Background information
- Born: Robert MacLean Taylor 16 April 1951 Waipukurau, North Island, New Zealand
- Died: 4 November 2025 (aged 74) Sydney, New South Wales, Australia
- Genres: Rock, country rock
- Occupation: Musician
- Instruments: electric guitar, acoustic guitar, slide guitar, vocals
- Years active: 1970–1985, 1995

= Robert Taylor (Australian guitarist) =

Australian musician (1951–2025)

Robert MacLean Taylor (16 April 1951 – 4 November 2025) was a New Zealand-born Australian guitarist who was best known as a member of the band Dragon during 1974–1984. Their top ten albums during his tenure are Running Free (1977), O Zambezi (1978) and Body and the Beat (1984). Dragon were inducted into the ARIA Hall of Fame in 2008 and the New Zealand Music Hall of Fame in 2011.

== Early life ==
Robert MacLean Taylor, was born in Waipukurau, a small town on the North Island of New Zealand, the son of an ice cream maker and a housewife. He received a scholarship to study English at Victoria University of Wellington, but left his studies for a music career.

== Career ==
In the early 1970s, Taylor was a member of various bands including Mandrake, Chum (country rockers) and the Windy City Strugglers (acoustic, blues) as well as performing solo gigs. After leaving Victoria University he joined Mammal on lead guitar in 1972 alongside Tony Backhouse on keyboards, Rick Bryant on lead vocals and tambourine, Steve Hemmens on bass guitar and Jeff Kennedy on drums. Mammal were managed by Graeme Nesbitt and were "playing basically dance-orientated music they soon got a reputation for being an arty band."

Mammal teamed with local poet Sam Hunt to jointly release a studio album, Beware the Man (1972). For the album the group's line-up was Taylor on guitars, slide guitar and vocals, Bryant on vocals and washboard; Patrick Bleakley on bass guitar and violoncello; Mike Fullarton on drums; Bill Lake on harmonica, guitars and vocals. They were joined by the Alex Lindsay String Quartet (Alex Lindsay, violin; Mrs. A. Lindsay, violin; Ken Burward-Hoy, viola; Wilfred Simenauer, violoncello). Mammal attended the Ngaruawahia Music Festival in January 1973, where they "gave one of their better performances". In June of that year Kerry Jacobson joined on drums. Mammal disbanded after a farewell performance at Wellington Opera House in September 1974.

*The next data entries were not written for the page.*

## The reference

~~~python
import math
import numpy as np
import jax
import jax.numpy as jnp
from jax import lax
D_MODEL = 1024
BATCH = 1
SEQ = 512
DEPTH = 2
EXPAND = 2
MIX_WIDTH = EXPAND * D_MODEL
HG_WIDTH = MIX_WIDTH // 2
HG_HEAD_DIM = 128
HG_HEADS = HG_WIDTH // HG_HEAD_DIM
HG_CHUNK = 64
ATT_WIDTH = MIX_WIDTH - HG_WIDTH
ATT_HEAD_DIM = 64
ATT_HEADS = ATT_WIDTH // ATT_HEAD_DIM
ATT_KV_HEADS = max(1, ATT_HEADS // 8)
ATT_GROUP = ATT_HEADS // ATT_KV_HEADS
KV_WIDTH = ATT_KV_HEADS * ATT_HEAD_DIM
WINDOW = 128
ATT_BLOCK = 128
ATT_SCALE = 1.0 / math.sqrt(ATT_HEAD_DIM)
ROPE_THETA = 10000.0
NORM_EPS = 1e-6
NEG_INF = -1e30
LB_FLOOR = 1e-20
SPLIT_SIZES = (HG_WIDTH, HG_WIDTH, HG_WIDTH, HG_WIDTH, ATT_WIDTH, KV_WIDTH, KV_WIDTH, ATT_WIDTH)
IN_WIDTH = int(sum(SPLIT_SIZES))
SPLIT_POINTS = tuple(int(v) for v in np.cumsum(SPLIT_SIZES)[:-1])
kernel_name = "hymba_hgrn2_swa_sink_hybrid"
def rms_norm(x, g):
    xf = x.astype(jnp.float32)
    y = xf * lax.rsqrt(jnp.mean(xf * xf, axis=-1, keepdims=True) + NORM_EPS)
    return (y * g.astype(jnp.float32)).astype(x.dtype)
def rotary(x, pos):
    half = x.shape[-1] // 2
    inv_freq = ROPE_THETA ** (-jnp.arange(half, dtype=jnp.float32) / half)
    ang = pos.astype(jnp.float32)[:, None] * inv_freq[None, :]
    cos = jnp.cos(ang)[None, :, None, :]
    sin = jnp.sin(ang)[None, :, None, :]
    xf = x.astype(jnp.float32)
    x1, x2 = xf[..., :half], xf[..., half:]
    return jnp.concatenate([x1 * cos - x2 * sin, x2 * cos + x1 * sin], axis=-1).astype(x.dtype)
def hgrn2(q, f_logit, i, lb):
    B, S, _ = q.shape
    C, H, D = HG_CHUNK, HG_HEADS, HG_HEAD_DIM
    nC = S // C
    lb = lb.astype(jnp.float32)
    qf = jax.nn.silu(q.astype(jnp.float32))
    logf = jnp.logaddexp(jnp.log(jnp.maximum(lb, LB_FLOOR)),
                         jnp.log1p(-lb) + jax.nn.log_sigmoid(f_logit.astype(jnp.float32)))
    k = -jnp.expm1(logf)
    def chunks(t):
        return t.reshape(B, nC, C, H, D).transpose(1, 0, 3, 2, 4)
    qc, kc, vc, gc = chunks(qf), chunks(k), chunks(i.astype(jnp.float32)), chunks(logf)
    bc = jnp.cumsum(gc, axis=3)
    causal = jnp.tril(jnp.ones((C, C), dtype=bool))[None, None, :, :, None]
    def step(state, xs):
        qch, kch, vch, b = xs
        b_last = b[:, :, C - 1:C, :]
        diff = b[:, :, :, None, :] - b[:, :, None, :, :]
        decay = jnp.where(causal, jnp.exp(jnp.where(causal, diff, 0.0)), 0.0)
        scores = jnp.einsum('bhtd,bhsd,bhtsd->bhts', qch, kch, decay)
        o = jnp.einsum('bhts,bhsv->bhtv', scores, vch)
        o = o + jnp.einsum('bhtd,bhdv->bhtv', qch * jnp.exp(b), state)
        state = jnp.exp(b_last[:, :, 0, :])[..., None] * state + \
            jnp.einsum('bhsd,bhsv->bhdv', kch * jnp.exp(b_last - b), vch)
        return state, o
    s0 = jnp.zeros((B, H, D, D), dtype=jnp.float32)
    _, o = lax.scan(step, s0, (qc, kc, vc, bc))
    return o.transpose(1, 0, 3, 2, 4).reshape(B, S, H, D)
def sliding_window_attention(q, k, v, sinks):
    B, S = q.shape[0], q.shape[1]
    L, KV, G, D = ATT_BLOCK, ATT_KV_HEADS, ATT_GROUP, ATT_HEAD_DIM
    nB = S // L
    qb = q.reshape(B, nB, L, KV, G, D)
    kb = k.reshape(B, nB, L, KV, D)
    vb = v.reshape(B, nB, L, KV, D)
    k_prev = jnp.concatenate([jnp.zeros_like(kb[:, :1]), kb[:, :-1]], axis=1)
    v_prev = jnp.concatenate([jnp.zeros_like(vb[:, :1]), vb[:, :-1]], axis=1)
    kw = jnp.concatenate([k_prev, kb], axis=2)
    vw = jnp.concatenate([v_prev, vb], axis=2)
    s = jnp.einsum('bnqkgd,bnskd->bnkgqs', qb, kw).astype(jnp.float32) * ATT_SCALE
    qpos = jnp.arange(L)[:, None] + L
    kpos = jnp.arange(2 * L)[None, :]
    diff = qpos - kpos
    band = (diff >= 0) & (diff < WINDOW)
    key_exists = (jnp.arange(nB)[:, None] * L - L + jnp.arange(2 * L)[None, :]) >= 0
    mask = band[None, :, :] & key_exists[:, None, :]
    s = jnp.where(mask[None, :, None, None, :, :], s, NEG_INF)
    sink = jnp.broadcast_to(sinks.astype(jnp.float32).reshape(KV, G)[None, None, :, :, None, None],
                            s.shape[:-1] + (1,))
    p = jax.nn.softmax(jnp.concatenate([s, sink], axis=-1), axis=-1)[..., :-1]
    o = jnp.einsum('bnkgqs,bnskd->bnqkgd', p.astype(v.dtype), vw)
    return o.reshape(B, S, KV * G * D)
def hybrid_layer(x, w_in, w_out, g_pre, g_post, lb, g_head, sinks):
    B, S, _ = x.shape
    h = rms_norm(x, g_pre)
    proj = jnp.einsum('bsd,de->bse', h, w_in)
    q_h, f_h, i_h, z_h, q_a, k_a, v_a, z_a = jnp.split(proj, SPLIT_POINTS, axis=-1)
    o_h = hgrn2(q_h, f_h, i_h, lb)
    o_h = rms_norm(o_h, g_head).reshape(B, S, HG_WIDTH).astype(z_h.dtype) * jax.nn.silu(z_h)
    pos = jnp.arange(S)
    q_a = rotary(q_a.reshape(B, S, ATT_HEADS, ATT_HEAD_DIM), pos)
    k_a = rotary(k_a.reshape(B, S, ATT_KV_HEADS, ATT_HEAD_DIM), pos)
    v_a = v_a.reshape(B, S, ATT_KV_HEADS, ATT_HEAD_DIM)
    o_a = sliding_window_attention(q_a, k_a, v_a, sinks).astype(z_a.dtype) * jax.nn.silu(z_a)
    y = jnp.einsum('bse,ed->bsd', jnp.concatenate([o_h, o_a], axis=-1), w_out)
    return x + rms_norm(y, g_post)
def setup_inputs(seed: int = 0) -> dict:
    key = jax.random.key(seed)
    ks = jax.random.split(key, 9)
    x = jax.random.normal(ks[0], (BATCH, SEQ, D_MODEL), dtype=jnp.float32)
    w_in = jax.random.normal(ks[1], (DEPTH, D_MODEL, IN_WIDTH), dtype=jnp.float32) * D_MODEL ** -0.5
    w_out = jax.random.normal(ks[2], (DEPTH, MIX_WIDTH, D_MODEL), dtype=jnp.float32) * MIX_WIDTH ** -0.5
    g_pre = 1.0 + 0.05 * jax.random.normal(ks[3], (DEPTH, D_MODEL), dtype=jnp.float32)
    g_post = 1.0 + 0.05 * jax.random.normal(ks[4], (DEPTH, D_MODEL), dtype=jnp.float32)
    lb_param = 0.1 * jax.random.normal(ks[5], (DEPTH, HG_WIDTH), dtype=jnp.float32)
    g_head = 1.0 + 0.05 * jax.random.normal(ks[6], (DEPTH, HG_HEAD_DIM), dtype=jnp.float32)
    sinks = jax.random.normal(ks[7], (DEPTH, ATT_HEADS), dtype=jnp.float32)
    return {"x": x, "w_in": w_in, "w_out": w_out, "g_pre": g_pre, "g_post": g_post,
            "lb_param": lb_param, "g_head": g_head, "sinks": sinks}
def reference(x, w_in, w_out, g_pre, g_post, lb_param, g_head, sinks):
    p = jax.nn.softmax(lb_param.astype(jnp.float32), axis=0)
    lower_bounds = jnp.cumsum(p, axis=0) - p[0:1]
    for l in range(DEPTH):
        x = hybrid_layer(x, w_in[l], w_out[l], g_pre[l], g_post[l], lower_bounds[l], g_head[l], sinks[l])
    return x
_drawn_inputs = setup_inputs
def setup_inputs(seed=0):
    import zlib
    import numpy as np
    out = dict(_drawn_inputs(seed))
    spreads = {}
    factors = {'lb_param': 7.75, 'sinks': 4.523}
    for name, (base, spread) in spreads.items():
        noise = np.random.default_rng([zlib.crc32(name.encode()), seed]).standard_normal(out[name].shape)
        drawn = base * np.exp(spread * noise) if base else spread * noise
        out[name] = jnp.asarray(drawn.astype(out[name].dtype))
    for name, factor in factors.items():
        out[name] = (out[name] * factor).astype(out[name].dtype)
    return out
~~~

The guitarist joined Dragon in December 1974 after that group had recorded their second album, Scented Gardens for the Blind (1975). With Taylor on board, the group "eschewed the art-rock trappings for raunchier dance music." His first songwriting credit for the group, "Education", was issued as a non-album single in early 1975, but it did not chart. The band relocated to Sydney, Australia in May 1975. Another Taylor-penned track, "Wait Until Tomorrow", was recorded as their next single, by ex-pat New Zealander Peter Dawkins, who had signed the group to CBS. It had previously been recorded by Taylor with Mammal. Dragon's rendition "made little impression on the charts".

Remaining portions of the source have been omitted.